When the Greens came to their senses, the Gillard government
introduced a carbon tax in 2012, which it preferred to refer to
euphemistically as "a price on carbon".
When Abbott came to power
in 2013, he abolished the carbon tax and replaced it with "direct
action" - using an emissions reduction fund to pay farmers and others to
cut their greenhouse gas emissions.
But this week the government's Climate Change Authority recommended
that the fund be supplemented by imposing an "emissions intensity
scheme" on the nation's generators of electricity, so we could be sure
of achieving the commitments the Abbott government made at the Paris
climate conference last year.
Confused? Let me explain how an
emissions intensity scheme would work and how it differs from its three
predecessors. I think, given all the circumstances, it would be an
improvement.
All four approaches are "economic instruments" which seek to use
prices - rather than simple government laws about what we may and may
not do - to encourage people to change their behaviour in ways the
government desires.
Direct action just involves paying people to
do things, whereas the other three are more sophisticated schemes,
designed years ago by economists, to change market prices in ways that
discourage some activities and encourage others.
Historically,
economists have debated the relative merits of carbon taxes and
emissions trading schemes, even though they are close relations.
If
you look closely, however, you find that Julia Gillard's "price on
carbon" was actually a hybrid of the two. It started out as a carbon tax
because the government fixed the initial price at $23 a tonne.
|
Illustration: Glen LeLievre |
But the plan was that after a couple of years, the price would be set
free to be determined by the market, thus turning it into a trading
scheme.
An emissions trading scheme - also called a "cap and
trade" scheme - involves the government setting a limit on the total
quantity of carbon emissions it's prepared to let producers emit, then
requiring individual producers to acquire a permit for each tonne of
carbon they let loose.
Producers who discover they're holding more
permits than they need are allowed to sell them to (trade them with)
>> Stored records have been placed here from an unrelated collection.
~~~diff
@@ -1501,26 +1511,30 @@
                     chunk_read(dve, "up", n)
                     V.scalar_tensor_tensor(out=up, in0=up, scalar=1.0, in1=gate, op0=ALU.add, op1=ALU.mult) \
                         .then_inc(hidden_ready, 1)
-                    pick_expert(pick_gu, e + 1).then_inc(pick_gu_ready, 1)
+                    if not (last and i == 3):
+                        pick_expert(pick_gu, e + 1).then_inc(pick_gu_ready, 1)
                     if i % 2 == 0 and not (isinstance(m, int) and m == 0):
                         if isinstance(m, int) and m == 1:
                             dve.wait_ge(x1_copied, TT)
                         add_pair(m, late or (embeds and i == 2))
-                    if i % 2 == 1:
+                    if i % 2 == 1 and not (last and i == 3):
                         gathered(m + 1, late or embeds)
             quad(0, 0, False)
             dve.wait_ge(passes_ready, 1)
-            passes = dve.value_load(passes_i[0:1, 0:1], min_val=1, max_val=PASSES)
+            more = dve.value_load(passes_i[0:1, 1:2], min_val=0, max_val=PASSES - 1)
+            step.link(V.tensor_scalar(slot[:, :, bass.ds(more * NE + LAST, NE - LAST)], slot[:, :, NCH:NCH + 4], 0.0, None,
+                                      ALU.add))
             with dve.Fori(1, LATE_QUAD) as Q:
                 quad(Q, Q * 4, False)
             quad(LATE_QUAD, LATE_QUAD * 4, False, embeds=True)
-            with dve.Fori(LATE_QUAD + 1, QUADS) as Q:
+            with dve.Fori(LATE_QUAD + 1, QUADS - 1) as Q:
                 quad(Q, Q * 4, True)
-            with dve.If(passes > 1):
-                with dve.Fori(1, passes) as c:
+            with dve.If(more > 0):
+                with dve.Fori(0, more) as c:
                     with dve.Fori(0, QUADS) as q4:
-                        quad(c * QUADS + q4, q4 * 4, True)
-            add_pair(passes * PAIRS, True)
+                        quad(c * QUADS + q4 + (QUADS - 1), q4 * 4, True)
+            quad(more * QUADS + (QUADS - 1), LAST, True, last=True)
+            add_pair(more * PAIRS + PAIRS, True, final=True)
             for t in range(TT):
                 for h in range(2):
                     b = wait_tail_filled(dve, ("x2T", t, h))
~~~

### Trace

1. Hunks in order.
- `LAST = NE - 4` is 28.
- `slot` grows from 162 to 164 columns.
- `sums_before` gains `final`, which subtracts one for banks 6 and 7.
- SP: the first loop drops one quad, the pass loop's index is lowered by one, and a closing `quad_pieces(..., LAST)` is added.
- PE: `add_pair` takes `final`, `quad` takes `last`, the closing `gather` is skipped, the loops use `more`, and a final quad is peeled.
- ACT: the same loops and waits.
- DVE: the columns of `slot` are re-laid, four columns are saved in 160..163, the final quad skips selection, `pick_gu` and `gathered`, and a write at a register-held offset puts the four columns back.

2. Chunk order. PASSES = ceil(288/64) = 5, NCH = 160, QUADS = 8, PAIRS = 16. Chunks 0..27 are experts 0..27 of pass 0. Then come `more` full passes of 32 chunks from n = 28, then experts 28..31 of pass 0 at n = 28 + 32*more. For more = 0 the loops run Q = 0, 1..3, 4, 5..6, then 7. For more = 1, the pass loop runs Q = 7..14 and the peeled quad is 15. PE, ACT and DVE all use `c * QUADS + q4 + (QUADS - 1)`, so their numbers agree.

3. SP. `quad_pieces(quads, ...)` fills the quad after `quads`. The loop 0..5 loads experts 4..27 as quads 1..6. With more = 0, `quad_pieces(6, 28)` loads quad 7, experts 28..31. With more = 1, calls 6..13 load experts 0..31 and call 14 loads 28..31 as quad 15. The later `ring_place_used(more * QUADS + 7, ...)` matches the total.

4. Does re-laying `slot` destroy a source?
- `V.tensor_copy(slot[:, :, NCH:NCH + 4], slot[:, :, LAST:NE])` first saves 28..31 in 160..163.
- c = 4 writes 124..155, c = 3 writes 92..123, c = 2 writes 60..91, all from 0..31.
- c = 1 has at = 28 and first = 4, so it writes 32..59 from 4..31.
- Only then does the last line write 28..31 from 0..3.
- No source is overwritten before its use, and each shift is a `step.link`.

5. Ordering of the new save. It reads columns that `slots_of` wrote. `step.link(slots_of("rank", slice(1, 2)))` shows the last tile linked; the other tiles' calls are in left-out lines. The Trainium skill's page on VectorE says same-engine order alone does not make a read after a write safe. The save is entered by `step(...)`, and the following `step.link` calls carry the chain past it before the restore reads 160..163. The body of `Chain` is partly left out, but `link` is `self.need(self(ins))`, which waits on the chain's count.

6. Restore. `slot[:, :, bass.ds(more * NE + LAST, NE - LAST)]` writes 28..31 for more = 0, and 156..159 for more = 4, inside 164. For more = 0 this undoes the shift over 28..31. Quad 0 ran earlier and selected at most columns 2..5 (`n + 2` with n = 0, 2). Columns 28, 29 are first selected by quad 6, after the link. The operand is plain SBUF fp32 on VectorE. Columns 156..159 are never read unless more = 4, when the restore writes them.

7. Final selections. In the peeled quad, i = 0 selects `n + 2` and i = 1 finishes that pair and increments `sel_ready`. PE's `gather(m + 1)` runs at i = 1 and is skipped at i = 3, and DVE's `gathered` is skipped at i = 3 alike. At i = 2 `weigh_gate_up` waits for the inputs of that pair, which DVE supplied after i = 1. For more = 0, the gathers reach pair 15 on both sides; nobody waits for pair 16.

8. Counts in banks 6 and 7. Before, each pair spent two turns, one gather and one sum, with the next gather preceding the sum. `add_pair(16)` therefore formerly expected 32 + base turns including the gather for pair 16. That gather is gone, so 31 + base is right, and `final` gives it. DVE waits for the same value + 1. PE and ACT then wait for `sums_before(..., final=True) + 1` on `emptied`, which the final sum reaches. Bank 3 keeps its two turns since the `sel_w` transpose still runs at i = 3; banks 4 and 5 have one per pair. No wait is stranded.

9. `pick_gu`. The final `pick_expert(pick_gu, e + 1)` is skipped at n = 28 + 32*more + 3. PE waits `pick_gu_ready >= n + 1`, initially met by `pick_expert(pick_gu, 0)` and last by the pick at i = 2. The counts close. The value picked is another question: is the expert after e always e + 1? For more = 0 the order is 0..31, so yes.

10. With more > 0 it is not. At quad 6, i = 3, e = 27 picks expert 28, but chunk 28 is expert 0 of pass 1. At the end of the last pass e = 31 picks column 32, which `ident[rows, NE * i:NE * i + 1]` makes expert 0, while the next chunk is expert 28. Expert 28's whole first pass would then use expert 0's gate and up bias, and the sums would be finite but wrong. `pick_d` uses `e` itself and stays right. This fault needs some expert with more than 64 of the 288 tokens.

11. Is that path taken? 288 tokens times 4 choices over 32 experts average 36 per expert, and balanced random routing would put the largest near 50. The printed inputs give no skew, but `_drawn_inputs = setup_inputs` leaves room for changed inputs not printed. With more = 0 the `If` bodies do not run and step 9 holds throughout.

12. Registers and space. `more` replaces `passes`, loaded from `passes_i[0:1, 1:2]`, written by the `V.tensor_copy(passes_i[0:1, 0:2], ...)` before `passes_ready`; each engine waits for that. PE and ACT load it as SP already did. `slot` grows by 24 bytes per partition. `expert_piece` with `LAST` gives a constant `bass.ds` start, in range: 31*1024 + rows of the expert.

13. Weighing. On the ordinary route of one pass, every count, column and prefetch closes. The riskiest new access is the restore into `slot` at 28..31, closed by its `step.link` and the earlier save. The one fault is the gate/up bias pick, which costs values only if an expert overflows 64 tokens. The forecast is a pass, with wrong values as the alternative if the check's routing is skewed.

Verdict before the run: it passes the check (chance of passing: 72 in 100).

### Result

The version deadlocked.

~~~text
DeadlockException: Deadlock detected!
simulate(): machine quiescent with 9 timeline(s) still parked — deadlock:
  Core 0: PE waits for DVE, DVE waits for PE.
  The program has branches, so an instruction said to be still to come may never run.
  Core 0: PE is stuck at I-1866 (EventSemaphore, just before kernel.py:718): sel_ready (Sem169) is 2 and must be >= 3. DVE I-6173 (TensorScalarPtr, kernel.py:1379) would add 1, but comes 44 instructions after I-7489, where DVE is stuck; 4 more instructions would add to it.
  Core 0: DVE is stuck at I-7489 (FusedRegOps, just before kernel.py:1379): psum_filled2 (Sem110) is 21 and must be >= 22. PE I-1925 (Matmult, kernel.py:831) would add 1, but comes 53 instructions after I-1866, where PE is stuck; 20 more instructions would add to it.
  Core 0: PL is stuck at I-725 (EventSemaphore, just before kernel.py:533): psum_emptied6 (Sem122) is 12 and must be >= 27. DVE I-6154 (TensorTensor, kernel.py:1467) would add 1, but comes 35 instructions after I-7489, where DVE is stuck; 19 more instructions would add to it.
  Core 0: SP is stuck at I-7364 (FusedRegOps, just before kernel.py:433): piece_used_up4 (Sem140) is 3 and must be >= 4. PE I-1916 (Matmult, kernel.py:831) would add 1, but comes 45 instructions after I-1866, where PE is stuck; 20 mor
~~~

producers who discover they're not holding enough.
The government
would slowly reduce the number of permits it issued each year. This
reduction in the supply of permits relative to the demand for them would
force up their price.
The higher cost would be reflected in the
retail prices of emissions-intensive goods and services, but
particularly the prices of electricity and natural gas.
This, in
turn, would encourage businesses and households to use energy less
wastefully, as well as encouraging producers to find ways of reducing
emissions during the production process.
The third scheme
economists have invented, the emissions intensity scheme (a class of
"baseline and credit" schemes), has similarities with emissions trading
schemes.
The government takes the total emissions of an industry -
in this case, the electricity industry - during a year and divides it
by the industry's total production of electricity during the year,
measured in megawatt hours, to give the industry's average "emissions
intensity" - C0₂ per MWh.
Those producers within the industry
whose emissions intensity exceeds this "baseline" must buy "credits" to
offset their excess emissions, from those producers whose intensity is
below the baseline, or face government penalties.
In practice,
this would mean brown and black coal generators having to buy offset
credits from combined-cycle gas, wind and solar generators, benefiting
the latter at the expense of the former.
The Climate Change
Authority recommends that the intensity baseline be reduced each year by
a fixed percentage until it reaches zero "well before" 2050.
If
the scheme began in 2018 and was to reach zero by, say, 2040, the
baseline would have to be reduced by 4.5 per cent a year (100 divided by
22).
So the absolute size of the reduction in emissions required would be high in the early years, but get smaller over time.
A great political attraction is, whereas the other schemes raise the price of
every unit
of electricity, the intensity scheme just shifts costs between
different parts of the industry, meaning the average price increase
should be small.
There would be some price rise, however, because
the production costs of renewable generators are higher than those for
fossil-fuel generators, and the scheme would increase the proportion of
renewable energy in total production.
Just how high the price had
to go would depend to a big extent on the effects of further economies
of scale and further advances in technology in reducing the average cost
of producing renewable energy.
An economic advantage of the
intensity scheme is that it wouldn't be open to trading permits with
other countries' emissions trading schemes (especially the European
Union's, where the carbon price has collapsed) nor to dodgy emissions
credits from developing countries.
The main economic drawback of
an intensity scheme is that, by not doing a lot to raise the price of
electricity, it wouldn't do much to encourage businesses and
households to reduce their
demand for electricity.
To
counter this, the authority proposes that generators needing to buy
offset credits be allowed to meet their requirements by purchasing
"white certificates" from existing state government schemes which offer
incentives to firms that do things to reduce their power use.
Let's hope the new approach brings some action.